Table 3 XPS Analysis Data

Figure 2 Cytotoxicity of the tested samples towards A375 cells line expressed as % of cell viability ((A) results for GO; (B) results for GO-2ME vs 2ME; (C) results for RGO; (D) results for RGO-2ME vs 2ME). Data were analyzed with GraphPad Prism Software version 8.0.1 using bidirectional ANOVA with Tukey’s multiple comparison tests; **p < 0.01, ***p < 0.001, ****p < 0.0001 versus control. The results for the ANOVA test were: p < 0.0001, n=3.

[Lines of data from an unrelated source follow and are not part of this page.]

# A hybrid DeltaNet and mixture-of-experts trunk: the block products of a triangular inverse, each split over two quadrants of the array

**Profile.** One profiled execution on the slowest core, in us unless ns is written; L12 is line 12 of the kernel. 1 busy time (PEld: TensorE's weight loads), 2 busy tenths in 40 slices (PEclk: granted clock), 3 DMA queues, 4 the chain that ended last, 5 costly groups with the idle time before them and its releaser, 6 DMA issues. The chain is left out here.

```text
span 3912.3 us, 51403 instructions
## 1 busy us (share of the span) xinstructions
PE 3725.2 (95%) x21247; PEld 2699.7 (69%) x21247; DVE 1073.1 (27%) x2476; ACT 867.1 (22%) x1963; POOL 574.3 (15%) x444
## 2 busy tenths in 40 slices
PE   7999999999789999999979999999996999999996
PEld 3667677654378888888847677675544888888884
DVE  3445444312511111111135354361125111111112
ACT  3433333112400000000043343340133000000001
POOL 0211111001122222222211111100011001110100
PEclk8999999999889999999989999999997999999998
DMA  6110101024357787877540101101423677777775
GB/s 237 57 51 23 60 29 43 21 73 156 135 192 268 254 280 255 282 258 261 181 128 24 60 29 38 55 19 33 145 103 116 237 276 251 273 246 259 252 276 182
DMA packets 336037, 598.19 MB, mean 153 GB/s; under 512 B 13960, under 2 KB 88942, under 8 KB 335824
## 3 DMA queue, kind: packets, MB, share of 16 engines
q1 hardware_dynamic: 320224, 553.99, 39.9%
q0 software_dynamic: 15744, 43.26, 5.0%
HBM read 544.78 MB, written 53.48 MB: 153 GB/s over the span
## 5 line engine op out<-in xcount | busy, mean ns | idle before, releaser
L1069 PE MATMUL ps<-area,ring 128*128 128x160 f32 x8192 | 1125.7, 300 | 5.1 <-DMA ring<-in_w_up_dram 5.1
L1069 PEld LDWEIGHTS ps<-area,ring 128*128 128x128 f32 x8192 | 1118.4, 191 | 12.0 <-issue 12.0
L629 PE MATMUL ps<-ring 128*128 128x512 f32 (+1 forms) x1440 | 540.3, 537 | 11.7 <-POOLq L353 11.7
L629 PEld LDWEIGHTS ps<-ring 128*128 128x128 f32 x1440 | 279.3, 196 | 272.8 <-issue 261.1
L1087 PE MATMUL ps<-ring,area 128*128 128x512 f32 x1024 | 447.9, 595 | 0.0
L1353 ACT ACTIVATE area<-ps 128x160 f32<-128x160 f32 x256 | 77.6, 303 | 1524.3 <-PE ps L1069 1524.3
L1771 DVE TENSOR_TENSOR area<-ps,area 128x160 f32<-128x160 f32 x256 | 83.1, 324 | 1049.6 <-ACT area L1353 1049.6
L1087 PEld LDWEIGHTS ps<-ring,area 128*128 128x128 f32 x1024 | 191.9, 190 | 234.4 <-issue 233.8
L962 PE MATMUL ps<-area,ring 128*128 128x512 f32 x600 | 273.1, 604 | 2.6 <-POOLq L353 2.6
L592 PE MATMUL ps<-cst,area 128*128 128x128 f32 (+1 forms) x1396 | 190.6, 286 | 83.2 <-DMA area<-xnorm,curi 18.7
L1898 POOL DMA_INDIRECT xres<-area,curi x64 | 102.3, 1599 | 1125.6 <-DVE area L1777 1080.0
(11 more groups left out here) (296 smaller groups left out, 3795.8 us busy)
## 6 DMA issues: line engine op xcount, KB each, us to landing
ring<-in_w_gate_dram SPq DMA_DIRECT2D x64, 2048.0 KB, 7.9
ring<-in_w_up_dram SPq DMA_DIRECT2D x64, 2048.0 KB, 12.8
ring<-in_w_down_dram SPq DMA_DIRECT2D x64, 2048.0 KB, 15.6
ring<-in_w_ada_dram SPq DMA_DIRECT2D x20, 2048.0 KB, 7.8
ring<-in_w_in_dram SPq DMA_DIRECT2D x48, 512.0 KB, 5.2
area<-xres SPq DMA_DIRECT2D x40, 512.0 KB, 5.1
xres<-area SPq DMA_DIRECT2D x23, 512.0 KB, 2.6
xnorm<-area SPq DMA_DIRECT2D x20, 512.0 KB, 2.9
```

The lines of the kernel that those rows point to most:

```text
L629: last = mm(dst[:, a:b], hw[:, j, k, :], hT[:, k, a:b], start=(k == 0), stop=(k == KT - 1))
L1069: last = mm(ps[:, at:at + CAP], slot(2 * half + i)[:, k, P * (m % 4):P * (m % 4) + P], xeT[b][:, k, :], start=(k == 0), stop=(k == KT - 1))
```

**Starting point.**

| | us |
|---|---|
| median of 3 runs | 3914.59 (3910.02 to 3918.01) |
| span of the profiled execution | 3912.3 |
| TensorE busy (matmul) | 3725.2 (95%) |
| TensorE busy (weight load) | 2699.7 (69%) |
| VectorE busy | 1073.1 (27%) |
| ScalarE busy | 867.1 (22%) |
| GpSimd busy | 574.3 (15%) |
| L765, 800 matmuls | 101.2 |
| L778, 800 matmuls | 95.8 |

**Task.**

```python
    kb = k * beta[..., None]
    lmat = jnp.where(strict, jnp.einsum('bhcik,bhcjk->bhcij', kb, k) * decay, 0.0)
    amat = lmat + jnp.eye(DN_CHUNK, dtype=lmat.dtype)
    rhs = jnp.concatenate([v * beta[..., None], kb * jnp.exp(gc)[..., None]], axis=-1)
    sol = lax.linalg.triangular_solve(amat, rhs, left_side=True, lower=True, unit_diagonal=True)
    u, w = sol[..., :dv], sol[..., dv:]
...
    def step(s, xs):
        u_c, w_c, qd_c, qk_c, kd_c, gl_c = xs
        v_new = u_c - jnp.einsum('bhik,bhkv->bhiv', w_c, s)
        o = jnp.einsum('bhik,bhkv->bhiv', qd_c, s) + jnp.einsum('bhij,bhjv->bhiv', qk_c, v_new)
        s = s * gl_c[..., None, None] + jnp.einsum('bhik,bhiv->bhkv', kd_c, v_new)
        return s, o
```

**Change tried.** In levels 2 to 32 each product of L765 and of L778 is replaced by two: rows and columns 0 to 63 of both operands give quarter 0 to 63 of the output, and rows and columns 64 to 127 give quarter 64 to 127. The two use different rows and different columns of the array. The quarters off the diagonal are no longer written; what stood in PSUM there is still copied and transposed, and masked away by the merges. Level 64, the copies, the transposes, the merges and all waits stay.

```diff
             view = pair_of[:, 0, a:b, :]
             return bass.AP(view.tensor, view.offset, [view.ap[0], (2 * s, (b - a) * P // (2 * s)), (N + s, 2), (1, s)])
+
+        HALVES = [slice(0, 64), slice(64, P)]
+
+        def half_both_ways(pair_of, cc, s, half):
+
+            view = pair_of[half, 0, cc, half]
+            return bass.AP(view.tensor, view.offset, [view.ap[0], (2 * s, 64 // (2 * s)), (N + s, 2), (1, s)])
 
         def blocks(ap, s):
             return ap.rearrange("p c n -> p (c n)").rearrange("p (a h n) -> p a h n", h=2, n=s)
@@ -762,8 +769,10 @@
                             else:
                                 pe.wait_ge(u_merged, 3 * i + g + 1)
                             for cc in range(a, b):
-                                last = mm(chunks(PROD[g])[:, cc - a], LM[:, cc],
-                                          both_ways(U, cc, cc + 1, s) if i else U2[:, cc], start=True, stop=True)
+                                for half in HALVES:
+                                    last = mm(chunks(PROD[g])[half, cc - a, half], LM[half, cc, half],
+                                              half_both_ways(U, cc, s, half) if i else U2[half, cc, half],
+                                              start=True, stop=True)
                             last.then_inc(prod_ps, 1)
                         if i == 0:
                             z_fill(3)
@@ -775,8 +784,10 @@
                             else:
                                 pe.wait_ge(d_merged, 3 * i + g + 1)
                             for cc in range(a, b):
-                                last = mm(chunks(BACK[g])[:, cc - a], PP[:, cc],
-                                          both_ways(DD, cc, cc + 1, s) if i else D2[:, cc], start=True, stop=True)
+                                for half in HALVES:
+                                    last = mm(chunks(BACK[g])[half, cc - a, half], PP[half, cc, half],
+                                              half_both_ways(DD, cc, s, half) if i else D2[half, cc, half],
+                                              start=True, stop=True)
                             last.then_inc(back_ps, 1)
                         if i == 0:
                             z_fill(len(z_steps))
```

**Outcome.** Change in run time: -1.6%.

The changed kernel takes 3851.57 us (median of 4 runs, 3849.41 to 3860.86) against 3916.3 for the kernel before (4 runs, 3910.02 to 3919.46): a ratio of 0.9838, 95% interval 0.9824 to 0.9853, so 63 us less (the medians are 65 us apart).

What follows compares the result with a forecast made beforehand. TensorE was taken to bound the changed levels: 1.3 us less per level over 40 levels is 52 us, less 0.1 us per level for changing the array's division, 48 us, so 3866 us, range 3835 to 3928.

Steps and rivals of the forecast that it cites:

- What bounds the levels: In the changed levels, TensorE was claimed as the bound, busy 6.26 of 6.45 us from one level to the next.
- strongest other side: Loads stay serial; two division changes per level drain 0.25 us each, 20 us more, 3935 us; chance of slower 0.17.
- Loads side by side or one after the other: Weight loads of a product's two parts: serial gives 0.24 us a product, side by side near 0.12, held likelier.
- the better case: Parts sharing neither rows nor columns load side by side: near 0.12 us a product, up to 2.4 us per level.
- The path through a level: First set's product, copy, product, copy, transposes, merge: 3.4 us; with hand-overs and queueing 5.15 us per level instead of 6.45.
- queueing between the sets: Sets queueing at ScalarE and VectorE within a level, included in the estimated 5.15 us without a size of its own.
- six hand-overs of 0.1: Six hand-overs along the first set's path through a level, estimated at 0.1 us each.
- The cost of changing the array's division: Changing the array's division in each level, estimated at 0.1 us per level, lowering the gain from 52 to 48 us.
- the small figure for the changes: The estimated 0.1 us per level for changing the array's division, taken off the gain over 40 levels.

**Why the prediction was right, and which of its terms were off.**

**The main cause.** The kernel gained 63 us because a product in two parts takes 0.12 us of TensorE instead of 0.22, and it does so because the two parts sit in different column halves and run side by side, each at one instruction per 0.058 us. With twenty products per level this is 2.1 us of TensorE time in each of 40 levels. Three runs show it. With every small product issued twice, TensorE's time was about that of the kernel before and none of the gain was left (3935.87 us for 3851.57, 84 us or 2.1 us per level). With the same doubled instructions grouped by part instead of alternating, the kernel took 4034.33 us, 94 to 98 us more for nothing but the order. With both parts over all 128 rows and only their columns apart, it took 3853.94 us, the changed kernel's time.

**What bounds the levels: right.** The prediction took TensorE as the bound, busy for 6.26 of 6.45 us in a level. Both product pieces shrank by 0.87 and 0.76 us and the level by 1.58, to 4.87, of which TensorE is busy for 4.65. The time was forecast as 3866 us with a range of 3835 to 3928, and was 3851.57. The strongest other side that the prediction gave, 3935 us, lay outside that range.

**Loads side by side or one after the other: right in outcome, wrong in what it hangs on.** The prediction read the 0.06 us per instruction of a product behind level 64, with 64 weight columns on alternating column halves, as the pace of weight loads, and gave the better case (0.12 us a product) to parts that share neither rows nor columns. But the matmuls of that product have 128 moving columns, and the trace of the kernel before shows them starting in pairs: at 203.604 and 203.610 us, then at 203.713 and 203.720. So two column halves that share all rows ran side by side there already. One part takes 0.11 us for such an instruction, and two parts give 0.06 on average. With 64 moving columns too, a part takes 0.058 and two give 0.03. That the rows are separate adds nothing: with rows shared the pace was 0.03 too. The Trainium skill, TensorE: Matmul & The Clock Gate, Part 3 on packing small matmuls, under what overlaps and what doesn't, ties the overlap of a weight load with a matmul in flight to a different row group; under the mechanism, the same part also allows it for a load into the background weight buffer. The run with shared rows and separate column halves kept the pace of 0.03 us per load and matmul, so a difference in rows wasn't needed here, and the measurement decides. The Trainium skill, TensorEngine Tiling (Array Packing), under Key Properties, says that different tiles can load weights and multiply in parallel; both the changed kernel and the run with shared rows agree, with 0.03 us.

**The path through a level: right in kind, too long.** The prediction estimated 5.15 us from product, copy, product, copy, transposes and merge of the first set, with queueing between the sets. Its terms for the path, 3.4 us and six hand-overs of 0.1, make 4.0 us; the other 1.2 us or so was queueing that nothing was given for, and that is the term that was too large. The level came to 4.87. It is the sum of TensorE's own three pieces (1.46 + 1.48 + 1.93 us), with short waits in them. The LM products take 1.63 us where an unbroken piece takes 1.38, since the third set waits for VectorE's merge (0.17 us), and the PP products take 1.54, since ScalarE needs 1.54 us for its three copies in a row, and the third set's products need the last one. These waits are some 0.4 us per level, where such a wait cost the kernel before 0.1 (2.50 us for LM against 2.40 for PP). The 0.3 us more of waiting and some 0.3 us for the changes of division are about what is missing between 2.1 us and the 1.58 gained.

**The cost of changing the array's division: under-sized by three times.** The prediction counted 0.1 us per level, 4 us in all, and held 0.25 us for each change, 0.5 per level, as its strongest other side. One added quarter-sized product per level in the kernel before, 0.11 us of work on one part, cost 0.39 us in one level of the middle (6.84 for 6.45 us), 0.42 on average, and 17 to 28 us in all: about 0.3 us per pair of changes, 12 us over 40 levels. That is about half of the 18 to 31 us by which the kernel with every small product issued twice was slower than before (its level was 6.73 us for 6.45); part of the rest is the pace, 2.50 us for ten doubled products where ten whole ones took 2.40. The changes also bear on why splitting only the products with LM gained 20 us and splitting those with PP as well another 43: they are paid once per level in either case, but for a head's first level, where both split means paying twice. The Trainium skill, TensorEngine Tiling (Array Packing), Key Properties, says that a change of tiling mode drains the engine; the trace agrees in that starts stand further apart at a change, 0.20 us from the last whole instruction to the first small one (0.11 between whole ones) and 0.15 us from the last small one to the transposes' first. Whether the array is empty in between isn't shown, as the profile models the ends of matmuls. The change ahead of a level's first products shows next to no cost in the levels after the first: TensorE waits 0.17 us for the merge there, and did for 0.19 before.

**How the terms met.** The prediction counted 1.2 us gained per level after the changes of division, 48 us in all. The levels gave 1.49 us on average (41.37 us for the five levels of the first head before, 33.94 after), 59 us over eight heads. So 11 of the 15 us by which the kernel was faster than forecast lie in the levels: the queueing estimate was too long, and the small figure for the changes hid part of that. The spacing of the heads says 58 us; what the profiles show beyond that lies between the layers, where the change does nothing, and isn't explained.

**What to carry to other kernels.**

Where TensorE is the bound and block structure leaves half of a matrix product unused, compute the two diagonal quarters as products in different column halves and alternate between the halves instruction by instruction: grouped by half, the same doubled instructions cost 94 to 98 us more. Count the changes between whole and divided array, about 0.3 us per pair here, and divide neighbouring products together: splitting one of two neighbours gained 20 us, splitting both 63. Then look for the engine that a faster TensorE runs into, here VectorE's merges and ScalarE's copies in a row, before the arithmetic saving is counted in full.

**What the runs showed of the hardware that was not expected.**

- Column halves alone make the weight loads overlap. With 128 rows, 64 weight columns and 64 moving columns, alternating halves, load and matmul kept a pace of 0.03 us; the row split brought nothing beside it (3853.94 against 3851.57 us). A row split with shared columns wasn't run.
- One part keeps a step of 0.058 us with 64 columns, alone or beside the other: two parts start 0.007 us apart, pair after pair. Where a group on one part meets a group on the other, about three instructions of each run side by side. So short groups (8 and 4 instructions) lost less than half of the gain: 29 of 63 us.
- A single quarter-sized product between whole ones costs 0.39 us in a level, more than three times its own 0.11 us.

It is observed that GO-2 ME shows higher anticancer efficacy against A375 cells than GO (Figure 2A and B). Similarly, rGO-2ME shows higher anticancer efficacy against A375 cells than rGO (Figure 2C and D). Interestingly, the cytotoxicity of the GO-2ME in DMSO (Figure 2B) at a concentration of 0.0181 mg/mL (1:10 dilution) against A375 cells was comparable to that of 2-ME (at more than a sevenfold higher concentration). This leads to the conclusion that by using graphene carriers in complex compounds with anticancer drugs, the drugs’ effectiveness can be increased. It is also worth noting that the cytotoxic effect of the RGO-2ME at a dilution of 1:10 (0.02 mg/mL) is higher than the effect of 2-ME at the starting concentration for creating a 1 mg/mL complex (Figure 2D). Cytotoxic effects against A375 cells were also observed for GO nanoflakes alone in DMSO at dilutions of 1:20 (Figure 2A) and rGO in DMSO at all dilutions of 1:10, 1:20, 1:40 (Figure 2C). A cytotoxic effect of GO and rGO nanosheets alone was observed in ethanol only at a dilution of 1:10. At a 1:80 dilution, no significant changes were observed in the viability of the A375 cells treated with graphene GO, rGO, or its derivatives (Figure 2).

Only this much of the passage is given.